(Stored items from a collection)
+ + + + +
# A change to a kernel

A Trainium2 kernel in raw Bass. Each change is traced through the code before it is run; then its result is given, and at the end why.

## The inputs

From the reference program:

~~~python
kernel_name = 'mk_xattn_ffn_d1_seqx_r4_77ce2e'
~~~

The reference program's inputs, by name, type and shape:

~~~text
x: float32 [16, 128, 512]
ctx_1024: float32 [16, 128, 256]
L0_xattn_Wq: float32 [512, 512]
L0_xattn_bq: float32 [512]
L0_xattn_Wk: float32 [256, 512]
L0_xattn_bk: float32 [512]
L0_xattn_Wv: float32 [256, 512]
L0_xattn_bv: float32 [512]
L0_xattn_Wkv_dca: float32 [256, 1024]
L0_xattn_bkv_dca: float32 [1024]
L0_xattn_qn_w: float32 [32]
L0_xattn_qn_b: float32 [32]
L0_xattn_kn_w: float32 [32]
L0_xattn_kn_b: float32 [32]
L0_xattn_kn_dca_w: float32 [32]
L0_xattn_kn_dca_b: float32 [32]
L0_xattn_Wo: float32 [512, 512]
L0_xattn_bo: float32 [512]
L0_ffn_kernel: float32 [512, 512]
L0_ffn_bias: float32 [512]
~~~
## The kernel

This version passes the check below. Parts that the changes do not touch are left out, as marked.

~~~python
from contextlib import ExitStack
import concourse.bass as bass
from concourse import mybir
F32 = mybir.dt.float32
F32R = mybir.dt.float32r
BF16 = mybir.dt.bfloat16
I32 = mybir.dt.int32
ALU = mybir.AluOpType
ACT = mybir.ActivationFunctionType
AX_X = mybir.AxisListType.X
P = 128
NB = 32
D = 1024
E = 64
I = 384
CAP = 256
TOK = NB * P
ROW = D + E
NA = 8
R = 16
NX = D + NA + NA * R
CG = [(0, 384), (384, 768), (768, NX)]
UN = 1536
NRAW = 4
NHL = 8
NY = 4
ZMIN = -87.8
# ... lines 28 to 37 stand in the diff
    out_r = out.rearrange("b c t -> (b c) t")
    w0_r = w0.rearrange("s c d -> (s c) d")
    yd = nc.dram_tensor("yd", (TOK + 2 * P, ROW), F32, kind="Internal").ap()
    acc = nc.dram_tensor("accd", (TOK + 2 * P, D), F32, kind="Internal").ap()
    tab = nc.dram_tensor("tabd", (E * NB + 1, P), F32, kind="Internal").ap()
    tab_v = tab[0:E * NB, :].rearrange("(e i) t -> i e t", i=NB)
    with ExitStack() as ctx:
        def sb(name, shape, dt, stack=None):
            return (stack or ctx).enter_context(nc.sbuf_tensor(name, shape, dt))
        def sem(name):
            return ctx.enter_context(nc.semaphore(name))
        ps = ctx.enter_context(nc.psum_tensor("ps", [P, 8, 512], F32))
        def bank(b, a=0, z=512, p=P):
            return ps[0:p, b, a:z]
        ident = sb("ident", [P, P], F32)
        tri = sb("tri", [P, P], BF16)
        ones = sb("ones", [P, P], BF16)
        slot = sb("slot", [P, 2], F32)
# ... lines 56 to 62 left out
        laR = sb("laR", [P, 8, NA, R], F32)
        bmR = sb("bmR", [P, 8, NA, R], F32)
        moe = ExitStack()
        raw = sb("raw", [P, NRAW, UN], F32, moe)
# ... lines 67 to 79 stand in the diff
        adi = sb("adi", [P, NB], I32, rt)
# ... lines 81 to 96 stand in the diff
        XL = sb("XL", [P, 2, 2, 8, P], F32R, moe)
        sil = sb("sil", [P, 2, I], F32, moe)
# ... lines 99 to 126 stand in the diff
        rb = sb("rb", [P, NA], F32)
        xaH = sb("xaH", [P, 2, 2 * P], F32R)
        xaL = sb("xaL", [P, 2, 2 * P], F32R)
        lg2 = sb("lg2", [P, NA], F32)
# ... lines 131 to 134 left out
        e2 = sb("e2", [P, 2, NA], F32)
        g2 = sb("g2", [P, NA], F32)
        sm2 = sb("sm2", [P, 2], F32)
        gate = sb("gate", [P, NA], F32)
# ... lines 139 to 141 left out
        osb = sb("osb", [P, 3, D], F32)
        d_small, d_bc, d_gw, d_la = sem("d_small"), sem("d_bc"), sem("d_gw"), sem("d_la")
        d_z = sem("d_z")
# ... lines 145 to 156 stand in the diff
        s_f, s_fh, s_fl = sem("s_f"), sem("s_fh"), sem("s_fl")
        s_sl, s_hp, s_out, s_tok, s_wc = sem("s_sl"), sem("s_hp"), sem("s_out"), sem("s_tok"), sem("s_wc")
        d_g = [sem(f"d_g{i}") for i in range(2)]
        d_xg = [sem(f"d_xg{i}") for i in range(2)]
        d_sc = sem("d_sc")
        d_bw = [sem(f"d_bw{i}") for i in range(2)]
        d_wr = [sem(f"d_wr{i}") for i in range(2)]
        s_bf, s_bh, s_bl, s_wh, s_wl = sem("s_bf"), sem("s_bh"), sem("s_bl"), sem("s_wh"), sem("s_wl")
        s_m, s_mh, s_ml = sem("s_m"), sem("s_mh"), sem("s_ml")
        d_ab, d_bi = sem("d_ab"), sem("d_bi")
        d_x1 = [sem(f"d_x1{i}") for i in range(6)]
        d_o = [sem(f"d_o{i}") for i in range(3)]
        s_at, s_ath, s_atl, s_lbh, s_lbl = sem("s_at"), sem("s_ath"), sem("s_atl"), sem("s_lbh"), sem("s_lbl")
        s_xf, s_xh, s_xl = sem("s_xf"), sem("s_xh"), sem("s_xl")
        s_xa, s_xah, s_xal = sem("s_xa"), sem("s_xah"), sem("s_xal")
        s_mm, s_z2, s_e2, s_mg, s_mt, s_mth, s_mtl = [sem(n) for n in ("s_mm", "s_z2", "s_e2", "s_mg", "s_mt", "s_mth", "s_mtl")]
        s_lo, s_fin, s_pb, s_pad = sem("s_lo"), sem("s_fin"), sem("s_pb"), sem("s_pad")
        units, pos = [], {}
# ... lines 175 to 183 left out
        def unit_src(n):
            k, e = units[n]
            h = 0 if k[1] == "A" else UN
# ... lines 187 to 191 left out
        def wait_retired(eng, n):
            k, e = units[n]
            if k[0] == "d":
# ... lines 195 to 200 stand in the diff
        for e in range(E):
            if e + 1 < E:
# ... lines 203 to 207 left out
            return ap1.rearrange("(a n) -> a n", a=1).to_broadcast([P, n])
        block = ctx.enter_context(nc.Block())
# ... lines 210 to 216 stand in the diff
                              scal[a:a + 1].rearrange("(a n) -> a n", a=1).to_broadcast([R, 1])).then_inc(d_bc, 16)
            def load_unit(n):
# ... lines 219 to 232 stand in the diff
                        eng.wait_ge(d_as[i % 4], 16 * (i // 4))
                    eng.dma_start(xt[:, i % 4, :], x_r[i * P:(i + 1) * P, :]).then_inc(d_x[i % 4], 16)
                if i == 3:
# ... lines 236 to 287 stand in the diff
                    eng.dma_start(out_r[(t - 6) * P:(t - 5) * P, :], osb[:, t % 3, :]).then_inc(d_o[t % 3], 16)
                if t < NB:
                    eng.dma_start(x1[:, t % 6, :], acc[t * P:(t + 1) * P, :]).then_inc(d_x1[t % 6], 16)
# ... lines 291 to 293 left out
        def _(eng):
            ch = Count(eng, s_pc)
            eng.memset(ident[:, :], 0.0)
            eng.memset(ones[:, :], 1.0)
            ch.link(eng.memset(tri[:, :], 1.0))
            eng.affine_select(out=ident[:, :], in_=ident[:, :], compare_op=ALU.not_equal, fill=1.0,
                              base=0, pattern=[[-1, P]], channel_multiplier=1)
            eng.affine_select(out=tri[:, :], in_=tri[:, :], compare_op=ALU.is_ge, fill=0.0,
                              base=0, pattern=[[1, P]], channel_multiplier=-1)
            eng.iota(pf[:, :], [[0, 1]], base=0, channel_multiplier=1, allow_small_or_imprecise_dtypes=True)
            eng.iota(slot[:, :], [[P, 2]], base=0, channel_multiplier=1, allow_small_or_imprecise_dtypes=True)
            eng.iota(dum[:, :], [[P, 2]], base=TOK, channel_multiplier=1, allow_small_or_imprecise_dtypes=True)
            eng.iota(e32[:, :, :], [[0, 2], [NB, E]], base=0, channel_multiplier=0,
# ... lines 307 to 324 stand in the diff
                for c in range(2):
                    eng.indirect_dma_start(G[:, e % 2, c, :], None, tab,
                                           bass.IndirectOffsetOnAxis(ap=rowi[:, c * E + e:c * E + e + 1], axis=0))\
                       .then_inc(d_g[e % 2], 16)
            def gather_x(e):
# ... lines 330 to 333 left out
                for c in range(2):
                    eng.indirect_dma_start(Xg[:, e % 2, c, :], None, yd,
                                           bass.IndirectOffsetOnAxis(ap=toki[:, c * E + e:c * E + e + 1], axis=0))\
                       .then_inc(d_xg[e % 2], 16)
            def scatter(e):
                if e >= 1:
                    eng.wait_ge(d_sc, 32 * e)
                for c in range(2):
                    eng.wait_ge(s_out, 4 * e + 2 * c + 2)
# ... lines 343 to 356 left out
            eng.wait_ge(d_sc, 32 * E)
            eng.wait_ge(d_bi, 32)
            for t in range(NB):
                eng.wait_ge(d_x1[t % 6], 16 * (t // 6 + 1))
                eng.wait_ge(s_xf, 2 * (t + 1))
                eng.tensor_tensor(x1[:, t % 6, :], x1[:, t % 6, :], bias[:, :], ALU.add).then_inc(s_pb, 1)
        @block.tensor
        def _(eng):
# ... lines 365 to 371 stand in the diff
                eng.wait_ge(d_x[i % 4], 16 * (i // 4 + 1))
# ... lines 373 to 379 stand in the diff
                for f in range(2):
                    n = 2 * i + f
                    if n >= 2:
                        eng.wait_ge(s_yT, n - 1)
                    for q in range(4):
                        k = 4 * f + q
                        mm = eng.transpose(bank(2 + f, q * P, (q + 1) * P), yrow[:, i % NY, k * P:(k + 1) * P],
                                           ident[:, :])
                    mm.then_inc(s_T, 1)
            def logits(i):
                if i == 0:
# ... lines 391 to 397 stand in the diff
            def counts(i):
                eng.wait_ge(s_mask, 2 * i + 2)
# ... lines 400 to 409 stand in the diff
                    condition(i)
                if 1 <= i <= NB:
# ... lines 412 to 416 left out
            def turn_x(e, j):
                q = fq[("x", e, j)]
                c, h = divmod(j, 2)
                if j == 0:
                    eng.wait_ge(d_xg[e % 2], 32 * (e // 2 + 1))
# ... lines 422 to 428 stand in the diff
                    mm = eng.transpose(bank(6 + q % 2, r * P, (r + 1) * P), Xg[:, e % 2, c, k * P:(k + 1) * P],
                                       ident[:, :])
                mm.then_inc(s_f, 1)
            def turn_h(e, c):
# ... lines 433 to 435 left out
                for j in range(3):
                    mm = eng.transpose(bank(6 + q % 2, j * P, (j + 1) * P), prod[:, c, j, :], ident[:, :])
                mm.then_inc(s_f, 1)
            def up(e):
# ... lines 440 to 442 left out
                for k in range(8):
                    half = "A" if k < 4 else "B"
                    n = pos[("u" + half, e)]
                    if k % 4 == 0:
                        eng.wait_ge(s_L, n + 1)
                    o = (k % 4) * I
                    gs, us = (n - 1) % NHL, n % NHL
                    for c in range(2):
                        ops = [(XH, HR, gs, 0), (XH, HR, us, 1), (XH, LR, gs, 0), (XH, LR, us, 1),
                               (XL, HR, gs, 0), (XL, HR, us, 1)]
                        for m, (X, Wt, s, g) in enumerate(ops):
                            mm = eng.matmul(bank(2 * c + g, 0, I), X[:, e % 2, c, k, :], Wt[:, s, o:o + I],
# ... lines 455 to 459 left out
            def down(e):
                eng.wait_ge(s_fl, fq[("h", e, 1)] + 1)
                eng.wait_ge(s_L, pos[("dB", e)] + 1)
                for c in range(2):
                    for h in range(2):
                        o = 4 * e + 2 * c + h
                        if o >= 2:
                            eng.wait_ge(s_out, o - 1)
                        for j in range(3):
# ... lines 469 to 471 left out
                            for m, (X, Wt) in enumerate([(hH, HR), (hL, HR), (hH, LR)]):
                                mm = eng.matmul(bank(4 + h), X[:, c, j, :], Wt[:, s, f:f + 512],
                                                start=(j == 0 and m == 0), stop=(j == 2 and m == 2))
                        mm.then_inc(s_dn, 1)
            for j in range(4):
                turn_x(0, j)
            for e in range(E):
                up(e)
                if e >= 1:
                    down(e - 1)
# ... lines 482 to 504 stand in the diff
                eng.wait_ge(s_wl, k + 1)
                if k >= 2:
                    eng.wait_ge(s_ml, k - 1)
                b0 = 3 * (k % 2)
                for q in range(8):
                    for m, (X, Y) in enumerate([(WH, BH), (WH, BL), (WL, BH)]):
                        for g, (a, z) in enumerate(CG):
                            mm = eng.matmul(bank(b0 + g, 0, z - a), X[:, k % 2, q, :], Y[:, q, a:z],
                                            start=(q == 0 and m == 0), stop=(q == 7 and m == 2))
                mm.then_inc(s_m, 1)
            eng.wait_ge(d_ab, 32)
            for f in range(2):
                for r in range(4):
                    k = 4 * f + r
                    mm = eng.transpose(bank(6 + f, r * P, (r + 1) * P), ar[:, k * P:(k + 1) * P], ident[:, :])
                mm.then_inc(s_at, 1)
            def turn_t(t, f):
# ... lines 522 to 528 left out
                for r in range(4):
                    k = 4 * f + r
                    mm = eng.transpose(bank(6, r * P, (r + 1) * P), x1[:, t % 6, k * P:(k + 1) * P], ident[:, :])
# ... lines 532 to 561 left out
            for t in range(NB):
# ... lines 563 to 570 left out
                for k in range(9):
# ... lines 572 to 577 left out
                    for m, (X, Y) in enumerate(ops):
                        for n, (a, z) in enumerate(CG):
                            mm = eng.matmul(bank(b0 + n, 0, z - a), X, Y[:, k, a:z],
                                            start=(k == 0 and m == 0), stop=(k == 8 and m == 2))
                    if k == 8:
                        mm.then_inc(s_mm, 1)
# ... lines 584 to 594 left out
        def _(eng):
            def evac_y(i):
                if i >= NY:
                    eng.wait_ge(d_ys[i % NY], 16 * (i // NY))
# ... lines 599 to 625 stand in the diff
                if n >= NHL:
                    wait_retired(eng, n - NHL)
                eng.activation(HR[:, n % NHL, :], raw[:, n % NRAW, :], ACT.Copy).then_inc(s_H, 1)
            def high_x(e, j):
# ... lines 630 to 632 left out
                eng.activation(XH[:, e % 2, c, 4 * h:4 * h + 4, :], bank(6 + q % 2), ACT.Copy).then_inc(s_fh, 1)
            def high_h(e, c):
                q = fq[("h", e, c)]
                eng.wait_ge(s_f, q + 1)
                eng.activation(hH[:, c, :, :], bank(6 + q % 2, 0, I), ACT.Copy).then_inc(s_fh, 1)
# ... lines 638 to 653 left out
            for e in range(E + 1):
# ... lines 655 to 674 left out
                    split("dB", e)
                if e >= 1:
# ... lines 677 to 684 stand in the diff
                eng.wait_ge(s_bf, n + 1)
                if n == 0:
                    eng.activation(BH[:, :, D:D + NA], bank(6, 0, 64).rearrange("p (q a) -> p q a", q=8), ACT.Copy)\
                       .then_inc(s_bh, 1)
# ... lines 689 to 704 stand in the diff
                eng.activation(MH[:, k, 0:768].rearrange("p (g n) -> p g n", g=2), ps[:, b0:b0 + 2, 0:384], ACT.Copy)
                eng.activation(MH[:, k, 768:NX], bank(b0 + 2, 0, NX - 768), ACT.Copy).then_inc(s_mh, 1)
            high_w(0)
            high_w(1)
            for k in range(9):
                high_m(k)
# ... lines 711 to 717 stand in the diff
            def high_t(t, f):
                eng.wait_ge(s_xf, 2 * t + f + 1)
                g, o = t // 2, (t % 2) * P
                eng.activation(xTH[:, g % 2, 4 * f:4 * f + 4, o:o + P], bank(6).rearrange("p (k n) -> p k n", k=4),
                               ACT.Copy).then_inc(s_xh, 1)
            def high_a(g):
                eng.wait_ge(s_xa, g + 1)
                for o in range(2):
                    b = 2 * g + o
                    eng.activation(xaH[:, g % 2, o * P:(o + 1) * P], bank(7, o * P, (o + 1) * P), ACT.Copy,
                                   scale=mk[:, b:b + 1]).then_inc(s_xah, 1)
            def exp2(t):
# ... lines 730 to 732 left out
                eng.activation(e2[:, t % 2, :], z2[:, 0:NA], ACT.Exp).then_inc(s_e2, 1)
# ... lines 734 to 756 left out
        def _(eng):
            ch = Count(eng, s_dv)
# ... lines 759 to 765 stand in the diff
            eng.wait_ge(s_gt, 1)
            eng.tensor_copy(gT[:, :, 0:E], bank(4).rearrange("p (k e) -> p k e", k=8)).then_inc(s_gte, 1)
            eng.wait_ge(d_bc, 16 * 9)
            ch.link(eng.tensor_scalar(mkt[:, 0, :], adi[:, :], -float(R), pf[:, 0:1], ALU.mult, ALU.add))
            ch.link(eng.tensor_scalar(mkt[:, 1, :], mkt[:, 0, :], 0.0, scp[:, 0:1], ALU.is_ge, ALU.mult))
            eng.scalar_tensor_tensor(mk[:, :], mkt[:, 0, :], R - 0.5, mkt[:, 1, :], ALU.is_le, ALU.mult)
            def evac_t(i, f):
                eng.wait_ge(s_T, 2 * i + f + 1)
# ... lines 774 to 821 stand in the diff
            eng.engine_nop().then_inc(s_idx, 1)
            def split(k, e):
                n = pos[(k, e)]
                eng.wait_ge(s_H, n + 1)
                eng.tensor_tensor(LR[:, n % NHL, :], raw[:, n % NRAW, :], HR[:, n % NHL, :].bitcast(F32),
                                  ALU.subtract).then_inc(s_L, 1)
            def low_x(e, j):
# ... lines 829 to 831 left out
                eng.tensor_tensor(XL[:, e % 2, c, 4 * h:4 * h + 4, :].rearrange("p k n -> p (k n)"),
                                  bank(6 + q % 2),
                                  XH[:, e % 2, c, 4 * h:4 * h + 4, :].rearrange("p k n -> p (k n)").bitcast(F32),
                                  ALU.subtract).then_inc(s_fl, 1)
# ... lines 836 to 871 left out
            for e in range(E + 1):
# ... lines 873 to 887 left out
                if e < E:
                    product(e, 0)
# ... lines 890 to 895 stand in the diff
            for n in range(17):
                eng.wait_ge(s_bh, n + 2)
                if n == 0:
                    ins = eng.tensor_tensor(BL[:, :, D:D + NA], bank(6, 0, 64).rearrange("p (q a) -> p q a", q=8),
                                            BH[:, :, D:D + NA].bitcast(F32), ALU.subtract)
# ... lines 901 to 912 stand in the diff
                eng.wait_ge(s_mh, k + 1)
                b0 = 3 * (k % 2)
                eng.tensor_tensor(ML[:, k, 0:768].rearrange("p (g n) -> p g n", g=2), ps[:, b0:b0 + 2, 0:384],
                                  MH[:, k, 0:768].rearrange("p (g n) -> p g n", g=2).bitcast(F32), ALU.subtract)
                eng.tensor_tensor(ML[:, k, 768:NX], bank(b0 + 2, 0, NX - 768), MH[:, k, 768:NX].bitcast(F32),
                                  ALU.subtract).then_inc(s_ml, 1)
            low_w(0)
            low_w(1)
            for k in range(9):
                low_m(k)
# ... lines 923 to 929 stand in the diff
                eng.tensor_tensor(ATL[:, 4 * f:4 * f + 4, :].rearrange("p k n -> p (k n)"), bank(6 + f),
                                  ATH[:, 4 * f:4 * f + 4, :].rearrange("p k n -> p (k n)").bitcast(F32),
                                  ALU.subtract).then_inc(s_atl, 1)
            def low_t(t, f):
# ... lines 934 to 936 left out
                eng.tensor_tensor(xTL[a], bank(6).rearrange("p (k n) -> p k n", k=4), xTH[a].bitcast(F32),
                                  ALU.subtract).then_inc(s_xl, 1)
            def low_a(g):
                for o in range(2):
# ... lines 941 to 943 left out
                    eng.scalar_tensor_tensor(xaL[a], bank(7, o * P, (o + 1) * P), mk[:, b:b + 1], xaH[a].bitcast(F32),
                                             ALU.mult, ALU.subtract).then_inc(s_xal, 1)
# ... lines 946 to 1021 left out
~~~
+ + + + +
To do: What lines above contain the string "enumerate"? Copy all of them.

Solution for this exercise:
                        for m, (X, Wt, s, g) in enumerate(ops):
                            for m, (X, Wt) in enumerate([(hH, HR), (hL, HR), (hH, LR)]):
                    for m, (X, Y) in enumerate([(WH, BH), (WH, BL), (WL, BH)]):
                        for g, (a, z) in enumerate(CG):
                    for m, (X, Y) in enumerate(ops):
                        for n, (a, z) in enumerate(CG):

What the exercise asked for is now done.